How to stream semi-live audio over internet
- by Thomas Tempelmann
I want to write something like Skype, i.e. I have a constant audio stream on one computer and then recompress it in a format that's suitable for a latent internet connection, receive it on the other end and play it.
Let's also assume that the internet connection is fairly modern and fast, i.e. DSL or alike, no slow connections over phone and such. The involved computers will also be rather modern (Dual Core Intel CPUs at 2GHz or more).
I know how to handle the audio on the machines. What I don't know is how to transmit the audio in an efficient way.
The challenges are:
I'd like get good audio quality across the line.
The stream should be received without drops.

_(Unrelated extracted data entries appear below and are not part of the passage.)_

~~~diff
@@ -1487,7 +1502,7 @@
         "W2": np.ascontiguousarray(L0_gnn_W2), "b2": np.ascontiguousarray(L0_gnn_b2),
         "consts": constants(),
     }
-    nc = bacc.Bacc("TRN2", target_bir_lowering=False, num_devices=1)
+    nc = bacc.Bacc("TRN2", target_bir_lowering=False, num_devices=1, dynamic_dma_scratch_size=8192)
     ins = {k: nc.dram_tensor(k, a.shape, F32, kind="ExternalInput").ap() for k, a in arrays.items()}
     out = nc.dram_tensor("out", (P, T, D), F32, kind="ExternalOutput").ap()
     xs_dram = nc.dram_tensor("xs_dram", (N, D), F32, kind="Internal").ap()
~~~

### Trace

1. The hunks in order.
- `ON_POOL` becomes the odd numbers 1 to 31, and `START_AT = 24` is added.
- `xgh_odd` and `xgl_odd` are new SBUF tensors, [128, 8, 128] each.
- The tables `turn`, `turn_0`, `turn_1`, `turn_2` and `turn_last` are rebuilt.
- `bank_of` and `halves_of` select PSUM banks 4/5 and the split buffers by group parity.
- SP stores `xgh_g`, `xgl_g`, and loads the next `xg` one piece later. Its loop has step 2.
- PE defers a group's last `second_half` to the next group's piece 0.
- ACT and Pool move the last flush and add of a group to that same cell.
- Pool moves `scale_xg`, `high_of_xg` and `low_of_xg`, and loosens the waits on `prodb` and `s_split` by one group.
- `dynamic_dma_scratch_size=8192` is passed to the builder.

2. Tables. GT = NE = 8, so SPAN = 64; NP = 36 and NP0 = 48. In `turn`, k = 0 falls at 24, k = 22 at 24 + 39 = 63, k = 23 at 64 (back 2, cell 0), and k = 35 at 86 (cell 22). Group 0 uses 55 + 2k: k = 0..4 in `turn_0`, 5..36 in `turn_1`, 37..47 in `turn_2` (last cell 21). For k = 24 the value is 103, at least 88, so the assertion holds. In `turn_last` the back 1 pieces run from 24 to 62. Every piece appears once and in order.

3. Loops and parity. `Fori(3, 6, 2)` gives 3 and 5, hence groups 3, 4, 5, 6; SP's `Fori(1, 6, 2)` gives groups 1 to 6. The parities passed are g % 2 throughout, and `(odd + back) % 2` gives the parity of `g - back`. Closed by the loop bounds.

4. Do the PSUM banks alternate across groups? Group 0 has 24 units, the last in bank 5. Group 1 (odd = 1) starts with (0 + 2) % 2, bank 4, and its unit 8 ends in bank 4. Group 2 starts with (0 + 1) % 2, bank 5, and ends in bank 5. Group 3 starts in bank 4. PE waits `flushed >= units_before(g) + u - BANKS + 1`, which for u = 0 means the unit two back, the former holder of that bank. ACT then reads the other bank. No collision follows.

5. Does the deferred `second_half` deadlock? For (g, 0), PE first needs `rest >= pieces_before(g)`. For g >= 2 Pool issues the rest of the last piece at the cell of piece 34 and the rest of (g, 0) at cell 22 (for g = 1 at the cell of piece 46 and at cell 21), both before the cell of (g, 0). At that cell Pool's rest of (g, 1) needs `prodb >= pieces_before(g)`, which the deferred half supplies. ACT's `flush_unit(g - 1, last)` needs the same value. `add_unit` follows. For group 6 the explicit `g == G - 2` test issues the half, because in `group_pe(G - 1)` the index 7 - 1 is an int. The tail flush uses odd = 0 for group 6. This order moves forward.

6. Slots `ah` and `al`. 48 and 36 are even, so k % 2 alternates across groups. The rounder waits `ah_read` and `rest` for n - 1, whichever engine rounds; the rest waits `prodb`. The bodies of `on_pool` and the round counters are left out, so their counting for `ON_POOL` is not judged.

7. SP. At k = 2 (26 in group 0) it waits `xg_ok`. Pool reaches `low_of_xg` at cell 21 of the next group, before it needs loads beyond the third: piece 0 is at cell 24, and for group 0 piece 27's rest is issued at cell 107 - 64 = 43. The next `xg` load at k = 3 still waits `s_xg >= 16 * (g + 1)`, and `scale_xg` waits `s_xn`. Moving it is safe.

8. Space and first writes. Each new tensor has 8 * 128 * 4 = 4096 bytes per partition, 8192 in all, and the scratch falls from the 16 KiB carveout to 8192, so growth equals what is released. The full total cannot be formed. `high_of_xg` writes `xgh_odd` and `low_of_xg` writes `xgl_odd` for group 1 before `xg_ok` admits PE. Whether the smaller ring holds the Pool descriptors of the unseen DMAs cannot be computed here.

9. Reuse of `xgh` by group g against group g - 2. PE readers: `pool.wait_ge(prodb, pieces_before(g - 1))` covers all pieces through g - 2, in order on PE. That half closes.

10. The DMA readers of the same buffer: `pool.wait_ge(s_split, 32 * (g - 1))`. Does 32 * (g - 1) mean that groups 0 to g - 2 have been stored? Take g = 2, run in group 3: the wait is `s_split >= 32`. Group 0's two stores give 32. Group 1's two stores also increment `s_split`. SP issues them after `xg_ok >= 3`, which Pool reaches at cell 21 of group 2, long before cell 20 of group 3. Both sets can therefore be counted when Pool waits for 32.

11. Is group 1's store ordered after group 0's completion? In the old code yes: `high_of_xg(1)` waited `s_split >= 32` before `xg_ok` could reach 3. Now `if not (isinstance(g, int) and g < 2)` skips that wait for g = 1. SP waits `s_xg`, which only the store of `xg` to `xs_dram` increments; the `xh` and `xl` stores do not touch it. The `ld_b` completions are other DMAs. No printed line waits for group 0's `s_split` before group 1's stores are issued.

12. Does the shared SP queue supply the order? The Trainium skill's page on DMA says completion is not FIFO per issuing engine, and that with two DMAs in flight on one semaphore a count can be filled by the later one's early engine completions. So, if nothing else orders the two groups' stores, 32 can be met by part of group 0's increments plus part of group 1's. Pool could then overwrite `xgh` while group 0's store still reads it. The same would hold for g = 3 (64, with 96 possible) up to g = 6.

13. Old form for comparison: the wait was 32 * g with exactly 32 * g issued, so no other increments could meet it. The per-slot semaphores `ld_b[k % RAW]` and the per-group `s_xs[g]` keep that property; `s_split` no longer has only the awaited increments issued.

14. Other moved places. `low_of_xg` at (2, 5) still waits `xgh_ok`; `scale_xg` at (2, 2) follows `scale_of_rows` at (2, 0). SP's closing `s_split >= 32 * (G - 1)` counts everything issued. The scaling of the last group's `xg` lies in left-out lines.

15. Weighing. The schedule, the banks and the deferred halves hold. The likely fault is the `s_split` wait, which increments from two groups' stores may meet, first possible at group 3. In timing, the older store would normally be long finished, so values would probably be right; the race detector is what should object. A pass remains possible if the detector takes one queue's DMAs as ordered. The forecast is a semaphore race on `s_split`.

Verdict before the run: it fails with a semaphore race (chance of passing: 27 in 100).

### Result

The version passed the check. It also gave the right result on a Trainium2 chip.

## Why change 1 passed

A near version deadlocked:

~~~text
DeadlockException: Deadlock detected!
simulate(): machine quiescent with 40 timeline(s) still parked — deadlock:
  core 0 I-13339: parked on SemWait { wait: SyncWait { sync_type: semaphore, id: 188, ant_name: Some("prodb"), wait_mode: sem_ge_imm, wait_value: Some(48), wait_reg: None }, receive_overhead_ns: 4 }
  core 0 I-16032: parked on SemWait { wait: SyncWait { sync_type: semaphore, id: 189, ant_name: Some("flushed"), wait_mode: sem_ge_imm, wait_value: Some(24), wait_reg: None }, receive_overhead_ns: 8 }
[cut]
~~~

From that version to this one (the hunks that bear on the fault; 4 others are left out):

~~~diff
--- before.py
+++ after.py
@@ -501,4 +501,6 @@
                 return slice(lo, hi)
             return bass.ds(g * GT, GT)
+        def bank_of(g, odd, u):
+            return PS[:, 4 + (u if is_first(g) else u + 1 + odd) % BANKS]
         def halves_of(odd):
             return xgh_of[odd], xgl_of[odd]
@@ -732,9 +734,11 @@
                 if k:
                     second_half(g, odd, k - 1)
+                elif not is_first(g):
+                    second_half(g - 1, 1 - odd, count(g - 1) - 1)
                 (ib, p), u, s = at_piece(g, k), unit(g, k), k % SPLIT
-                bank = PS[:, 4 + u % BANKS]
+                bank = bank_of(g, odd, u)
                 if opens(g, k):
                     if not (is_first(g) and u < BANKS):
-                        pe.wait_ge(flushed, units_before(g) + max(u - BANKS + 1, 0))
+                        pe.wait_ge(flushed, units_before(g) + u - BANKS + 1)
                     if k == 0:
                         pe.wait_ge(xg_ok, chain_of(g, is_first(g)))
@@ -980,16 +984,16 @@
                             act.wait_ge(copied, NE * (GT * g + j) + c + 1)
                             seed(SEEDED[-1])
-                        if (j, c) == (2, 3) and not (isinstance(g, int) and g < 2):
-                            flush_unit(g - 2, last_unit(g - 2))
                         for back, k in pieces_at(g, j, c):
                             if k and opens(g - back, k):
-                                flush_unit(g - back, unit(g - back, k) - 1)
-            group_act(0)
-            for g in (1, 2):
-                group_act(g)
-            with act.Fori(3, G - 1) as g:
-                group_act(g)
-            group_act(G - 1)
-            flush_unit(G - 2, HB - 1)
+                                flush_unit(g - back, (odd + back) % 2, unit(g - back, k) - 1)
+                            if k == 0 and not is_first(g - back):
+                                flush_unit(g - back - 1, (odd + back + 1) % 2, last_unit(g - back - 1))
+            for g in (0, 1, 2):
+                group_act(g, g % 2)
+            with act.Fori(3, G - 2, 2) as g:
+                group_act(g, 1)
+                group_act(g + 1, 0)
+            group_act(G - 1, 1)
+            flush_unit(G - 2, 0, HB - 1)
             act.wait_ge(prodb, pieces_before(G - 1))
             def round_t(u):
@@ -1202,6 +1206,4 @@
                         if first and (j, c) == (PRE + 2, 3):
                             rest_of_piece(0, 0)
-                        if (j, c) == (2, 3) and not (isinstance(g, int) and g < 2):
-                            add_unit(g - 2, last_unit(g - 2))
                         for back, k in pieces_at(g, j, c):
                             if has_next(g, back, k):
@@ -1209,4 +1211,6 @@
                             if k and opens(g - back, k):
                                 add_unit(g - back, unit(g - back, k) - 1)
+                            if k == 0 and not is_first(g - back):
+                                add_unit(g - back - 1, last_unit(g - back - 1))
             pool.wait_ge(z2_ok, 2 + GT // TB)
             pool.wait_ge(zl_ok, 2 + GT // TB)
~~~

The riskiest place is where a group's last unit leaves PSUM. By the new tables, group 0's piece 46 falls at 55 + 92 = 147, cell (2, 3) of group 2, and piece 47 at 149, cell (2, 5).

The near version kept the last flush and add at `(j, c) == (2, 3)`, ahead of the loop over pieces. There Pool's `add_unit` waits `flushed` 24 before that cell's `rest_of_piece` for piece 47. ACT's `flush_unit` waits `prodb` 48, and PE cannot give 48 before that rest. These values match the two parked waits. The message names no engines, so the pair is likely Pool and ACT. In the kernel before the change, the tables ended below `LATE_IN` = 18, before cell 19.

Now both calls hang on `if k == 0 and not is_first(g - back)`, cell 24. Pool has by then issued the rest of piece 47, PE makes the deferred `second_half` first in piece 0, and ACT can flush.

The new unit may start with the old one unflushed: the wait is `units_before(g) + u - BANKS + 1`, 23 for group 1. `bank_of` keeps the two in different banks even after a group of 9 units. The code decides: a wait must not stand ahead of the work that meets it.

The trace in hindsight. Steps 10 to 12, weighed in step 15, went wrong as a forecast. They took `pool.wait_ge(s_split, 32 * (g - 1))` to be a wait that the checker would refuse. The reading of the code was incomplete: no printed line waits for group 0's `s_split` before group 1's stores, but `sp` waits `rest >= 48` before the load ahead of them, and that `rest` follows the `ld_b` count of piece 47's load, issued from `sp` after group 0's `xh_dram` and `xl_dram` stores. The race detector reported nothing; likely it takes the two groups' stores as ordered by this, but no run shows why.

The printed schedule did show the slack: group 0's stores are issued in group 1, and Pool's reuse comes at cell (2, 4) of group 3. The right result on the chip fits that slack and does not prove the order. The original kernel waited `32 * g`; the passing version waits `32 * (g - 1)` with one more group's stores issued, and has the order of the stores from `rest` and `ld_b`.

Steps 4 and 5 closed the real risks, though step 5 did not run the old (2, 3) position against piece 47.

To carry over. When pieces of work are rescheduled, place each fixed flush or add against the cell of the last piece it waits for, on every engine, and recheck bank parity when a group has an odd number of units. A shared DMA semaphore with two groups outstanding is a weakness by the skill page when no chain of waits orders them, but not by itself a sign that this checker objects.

The stream may, however, be received with a little delay (a second delay is acceptable). I imagine that the transport software could first determine the average (and max) latency, then start the stream and tell the receiver to wait for that max latency before starting to play the audio. With that, if the latency doesn't get any higher, the entire stream will be playable on the other side without stutter or drops.
If, due to unexpected IP latencies or blockages, the stream does get cut off, I want to be able to notice this so that I can take actions (e.g. abort the stream) and eventually start a new transmission.
What are my options if I want do use ready-made software for the compression and tranmission? I have no intention to write my own audio compression engine, really. OTOH, I plan to sell the solution in a vertical market, meaning I can afford a few dollars of license fees per copy, but not $100s.
I guess the simplest solution would be to just open a TCP stream, send a few packets back and forth to determine their running time (or even use UDP for that), then use the results as the guide for my max latency value, then simply fire the audio data in its raw form (uncompressed 16 bit stereo), along with a timing code over the TCP connection. The receiver reads the data and plays it with the pre-determined delay. That might just work with the type of fast connection I expect.
I just wonder if there are better solutions to reach this goal, with better performance (lower latency) and less data (compressed).
BTW, I first try to implement this on OS X, but might want to do it on Windows, too, if it proves successful.